+++ Dataset content +++
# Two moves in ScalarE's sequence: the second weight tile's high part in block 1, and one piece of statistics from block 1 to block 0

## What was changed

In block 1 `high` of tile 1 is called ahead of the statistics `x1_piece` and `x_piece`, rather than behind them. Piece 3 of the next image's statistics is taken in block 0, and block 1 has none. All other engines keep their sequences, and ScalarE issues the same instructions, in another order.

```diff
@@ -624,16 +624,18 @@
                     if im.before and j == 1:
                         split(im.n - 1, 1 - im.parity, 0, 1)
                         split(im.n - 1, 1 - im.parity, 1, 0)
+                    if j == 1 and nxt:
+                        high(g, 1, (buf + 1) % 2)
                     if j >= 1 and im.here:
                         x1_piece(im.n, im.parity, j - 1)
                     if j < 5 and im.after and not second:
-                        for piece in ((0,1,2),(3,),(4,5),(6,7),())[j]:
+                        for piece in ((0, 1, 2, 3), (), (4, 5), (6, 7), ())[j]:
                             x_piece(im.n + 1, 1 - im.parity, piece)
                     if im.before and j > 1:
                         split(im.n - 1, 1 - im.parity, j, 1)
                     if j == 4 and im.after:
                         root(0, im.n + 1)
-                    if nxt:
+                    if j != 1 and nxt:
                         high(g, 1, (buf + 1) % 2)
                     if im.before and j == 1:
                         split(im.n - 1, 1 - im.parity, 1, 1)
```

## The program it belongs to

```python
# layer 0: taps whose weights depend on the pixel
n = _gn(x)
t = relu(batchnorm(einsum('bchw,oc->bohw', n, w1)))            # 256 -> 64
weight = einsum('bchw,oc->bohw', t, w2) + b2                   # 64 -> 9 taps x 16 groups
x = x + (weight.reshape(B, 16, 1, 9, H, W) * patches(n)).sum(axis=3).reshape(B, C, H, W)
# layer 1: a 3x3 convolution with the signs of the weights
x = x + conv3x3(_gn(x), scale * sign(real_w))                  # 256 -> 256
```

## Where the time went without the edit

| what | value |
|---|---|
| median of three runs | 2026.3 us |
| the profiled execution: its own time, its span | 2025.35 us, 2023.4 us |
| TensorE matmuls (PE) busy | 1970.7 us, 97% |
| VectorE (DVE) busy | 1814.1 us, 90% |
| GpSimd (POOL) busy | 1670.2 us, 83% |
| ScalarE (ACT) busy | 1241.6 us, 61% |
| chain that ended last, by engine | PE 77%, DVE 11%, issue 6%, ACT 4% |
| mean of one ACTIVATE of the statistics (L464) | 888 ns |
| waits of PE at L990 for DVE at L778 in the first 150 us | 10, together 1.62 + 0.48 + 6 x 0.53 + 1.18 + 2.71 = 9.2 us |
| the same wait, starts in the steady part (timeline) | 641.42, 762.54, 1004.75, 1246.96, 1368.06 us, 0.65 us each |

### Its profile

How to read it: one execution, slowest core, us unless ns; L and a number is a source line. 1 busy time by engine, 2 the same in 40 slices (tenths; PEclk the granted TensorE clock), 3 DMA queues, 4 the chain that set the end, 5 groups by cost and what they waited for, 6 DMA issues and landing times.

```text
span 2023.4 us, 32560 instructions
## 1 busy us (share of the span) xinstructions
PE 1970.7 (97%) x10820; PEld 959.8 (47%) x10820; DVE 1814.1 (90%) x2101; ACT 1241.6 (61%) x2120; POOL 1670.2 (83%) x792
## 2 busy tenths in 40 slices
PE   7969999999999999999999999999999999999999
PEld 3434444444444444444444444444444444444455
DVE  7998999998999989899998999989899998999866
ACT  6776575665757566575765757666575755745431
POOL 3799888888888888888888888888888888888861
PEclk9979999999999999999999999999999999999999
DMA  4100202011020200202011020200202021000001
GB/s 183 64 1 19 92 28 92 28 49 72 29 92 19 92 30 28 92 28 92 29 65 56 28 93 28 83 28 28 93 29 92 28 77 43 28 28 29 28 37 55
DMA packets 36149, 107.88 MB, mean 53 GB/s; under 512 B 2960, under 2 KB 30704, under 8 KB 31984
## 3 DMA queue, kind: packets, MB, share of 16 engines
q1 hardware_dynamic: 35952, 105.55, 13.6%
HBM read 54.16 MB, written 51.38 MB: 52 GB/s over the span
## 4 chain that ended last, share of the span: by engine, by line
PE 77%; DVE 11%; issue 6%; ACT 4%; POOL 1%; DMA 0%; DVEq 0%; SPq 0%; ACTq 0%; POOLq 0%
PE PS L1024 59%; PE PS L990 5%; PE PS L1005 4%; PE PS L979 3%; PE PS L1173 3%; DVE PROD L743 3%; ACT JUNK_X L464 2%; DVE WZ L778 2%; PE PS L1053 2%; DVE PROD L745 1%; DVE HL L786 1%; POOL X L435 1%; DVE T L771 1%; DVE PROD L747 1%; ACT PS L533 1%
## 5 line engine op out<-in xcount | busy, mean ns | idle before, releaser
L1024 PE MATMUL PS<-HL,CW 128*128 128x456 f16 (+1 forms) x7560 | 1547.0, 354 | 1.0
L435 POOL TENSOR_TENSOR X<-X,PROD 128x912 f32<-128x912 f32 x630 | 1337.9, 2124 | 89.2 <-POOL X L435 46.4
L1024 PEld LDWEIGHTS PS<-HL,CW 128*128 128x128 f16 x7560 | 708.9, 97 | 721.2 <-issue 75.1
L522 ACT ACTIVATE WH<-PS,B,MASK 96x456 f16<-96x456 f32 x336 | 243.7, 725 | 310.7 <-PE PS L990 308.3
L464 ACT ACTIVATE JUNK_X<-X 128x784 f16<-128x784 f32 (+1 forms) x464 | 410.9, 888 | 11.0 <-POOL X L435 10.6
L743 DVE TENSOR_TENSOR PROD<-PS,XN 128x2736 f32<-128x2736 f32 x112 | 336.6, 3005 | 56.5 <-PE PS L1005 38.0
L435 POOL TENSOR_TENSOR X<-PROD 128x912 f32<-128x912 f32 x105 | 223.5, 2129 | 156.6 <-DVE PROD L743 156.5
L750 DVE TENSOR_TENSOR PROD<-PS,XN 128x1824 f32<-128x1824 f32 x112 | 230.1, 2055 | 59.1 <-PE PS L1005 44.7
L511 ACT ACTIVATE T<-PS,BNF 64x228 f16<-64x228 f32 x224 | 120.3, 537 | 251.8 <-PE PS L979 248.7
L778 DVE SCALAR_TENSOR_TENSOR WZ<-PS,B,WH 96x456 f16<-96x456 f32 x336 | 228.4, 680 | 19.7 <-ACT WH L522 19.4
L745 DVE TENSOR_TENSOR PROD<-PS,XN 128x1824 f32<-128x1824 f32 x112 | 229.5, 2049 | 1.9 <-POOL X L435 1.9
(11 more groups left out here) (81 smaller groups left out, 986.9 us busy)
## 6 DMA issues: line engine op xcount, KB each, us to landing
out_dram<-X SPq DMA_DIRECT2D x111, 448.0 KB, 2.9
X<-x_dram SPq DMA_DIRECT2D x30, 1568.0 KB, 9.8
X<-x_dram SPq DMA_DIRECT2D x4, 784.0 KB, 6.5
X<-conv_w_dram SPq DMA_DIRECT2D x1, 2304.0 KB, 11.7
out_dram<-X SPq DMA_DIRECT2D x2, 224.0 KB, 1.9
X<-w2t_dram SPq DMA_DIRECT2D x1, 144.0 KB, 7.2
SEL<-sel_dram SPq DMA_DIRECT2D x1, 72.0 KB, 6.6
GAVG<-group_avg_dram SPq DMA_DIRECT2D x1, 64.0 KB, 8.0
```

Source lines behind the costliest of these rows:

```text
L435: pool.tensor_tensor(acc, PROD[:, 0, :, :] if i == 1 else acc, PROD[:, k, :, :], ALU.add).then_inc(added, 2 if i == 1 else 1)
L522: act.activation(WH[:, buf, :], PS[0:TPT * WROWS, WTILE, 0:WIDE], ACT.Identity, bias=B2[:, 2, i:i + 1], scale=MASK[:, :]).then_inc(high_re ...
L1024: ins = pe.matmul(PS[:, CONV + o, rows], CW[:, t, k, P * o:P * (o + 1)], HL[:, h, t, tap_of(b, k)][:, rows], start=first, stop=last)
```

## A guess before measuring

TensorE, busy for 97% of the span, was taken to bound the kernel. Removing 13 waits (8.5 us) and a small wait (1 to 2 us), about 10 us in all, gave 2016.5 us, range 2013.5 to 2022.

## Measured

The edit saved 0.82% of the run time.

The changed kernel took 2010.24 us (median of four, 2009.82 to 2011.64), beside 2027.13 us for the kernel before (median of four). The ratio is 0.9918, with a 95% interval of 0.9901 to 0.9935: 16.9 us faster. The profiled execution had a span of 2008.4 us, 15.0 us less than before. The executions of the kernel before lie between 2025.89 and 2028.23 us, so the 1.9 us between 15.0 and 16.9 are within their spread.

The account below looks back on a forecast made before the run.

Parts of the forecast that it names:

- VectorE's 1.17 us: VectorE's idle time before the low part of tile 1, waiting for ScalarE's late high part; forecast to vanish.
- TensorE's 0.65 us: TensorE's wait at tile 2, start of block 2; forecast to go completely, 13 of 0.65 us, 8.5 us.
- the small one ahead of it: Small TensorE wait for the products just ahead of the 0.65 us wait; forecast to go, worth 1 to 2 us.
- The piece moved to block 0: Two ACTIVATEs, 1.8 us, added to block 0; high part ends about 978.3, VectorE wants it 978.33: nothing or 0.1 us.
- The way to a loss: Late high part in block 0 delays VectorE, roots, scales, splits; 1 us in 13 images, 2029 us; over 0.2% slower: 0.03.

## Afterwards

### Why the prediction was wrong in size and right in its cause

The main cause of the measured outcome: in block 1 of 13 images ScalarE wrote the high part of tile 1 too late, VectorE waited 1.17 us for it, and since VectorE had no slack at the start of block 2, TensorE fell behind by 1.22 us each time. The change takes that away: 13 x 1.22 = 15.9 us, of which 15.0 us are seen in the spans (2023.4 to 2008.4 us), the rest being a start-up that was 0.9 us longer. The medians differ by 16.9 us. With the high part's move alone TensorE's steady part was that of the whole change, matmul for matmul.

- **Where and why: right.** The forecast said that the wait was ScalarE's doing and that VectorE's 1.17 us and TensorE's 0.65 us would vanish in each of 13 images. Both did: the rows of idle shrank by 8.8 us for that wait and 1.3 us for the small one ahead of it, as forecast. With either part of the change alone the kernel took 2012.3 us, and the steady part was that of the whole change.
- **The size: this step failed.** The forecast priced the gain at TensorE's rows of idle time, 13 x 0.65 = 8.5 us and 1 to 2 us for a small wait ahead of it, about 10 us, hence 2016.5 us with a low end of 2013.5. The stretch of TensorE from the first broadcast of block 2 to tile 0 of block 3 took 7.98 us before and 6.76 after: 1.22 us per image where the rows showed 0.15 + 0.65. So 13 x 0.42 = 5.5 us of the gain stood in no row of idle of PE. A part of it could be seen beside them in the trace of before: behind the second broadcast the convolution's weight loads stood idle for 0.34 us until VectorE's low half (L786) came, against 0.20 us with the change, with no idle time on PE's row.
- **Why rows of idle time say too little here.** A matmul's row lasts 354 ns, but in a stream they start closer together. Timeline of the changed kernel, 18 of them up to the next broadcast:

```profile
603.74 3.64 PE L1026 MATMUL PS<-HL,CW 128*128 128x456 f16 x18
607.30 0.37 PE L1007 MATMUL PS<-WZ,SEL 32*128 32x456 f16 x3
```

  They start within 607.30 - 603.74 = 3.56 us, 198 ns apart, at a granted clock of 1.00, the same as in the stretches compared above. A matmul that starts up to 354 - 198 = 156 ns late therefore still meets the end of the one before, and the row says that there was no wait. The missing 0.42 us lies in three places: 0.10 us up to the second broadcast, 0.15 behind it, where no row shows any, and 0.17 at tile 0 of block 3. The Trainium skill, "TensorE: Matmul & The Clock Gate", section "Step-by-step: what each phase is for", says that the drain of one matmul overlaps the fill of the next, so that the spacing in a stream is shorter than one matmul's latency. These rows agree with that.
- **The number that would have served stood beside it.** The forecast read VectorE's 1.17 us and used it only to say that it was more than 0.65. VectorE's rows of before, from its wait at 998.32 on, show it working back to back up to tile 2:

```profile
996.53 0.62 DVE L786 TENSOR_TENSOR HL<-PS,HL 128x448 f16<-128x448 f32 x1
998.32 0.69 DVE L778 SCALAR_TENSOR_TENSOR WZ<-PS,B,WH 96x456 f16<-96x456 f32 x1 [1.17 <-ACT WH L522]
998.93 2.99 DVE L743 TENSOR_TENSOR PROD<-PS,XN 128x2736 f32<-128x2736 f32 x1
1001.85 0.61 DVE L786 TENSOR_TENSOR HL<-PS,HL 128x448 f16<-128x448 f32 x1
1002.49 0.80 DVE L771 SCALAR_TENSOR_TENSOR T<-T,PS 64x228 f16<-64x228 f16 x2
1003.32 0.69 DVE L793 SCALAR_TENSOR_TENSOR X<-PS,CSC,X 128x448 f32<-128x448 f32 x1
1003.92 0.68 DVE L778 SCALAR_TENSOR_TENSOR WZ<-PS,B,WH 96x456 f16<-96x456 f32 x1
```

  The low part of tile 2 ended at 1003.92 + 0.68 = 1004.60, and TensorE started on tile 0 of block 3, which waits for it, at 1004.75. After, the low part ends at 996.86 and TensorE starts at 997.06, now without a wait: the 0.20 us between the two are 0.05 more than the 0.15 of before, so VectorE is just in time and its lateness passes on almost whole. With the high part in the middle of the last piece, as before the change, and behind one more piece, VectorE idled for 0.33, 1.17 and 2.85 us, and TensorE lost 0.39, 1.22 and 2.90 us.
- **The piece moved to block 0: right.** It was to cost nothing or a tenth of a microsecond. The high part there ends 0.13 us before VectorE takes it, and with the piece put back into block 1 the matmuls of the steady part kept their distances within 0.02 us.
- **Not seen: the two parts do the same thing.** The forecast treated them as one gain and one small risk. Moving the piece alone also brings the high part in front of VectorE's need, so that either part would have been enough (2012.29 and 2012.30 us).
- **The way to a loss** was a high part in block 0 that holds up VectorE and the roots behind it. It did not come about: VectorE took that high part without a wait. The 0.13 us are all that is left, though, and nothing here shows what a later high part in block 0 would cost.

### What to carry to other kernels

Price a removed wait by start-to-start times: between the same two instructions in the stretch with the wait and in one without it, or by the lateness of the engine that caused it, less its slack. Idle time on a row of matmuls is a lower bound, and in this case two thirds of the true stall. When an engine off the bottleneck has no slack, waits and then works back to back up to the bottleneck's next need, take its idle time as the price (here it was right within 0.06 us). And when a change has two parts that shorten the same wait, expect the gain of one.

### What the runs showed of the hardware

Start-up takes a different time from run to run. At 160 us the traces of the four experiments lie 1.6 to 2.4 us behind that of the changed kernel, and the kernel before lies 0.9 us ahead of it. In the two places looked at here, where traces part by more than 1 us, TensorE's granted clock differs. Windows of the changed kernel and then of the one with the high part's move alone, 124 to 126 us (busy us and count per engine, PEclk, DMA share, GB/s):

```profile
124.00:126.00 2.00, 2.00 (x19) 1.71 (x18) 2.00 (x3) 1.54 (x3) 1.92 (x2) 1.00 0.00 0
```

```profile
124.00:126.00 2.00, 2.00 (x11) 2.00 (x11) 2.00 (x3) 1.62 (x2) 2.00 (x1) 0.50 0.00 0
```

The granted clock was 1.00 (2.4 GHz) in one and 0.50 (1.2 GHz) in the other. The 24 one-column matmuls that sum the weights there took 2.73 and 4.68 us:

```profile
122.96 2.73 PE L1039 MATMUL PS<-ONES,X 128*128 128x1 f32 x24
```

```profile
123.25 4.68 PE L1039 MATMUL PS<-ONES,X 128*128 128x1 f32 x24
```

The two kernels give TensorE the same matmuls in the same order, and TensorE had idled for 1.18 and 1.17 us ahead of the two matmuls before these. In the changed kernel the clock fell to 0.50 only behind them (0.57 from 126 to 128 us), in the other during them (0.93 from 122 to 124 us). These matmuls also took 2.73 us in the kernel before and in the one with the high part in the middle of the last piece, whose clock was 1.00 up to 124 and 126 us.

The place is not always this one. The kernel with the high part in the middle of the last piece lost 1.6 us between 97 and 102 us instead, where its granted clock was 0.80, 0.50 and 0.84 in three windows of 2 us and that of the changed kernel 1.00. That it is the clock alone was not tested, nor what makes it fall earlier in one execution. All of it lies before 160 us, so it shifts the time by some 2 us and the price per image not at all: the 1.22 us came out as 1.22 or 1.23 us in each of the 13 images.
+++
Begin with the line above that has "1970.7 us, 97% |" and continue through the line that has "### Its profile", setting each one down exactly. Stop there.

### Answer box
| TensorE matmuls (PE) busy | 1970.7 us, 97% |
| VectorE (DVE) busy | 1814.1 us, 90% |
| GpSimd (POOL) busy | 1670.2 us, 83% |
| ScalarE (ACT) busy | 1241.6 us, 61% |
| chain that ended last, by engine | PE 77%, DVE 11%, issue 6%, ACT 4% |
| mean of one ACTIVATE of the statistics (L464) | 888 ns |
| waits of PE at L990 for DVE at L778 in the first 150 us | 10, together 1.62 + 0.48 + 6 x 0.53 + 1.18 + 2.71 = 9.2 us |
| the same wait, starts in the steady part (timeline) | 641.42, 762.54, 1004.75, 1246.96, 1368.06 us, 0.65 us each |

### Its profile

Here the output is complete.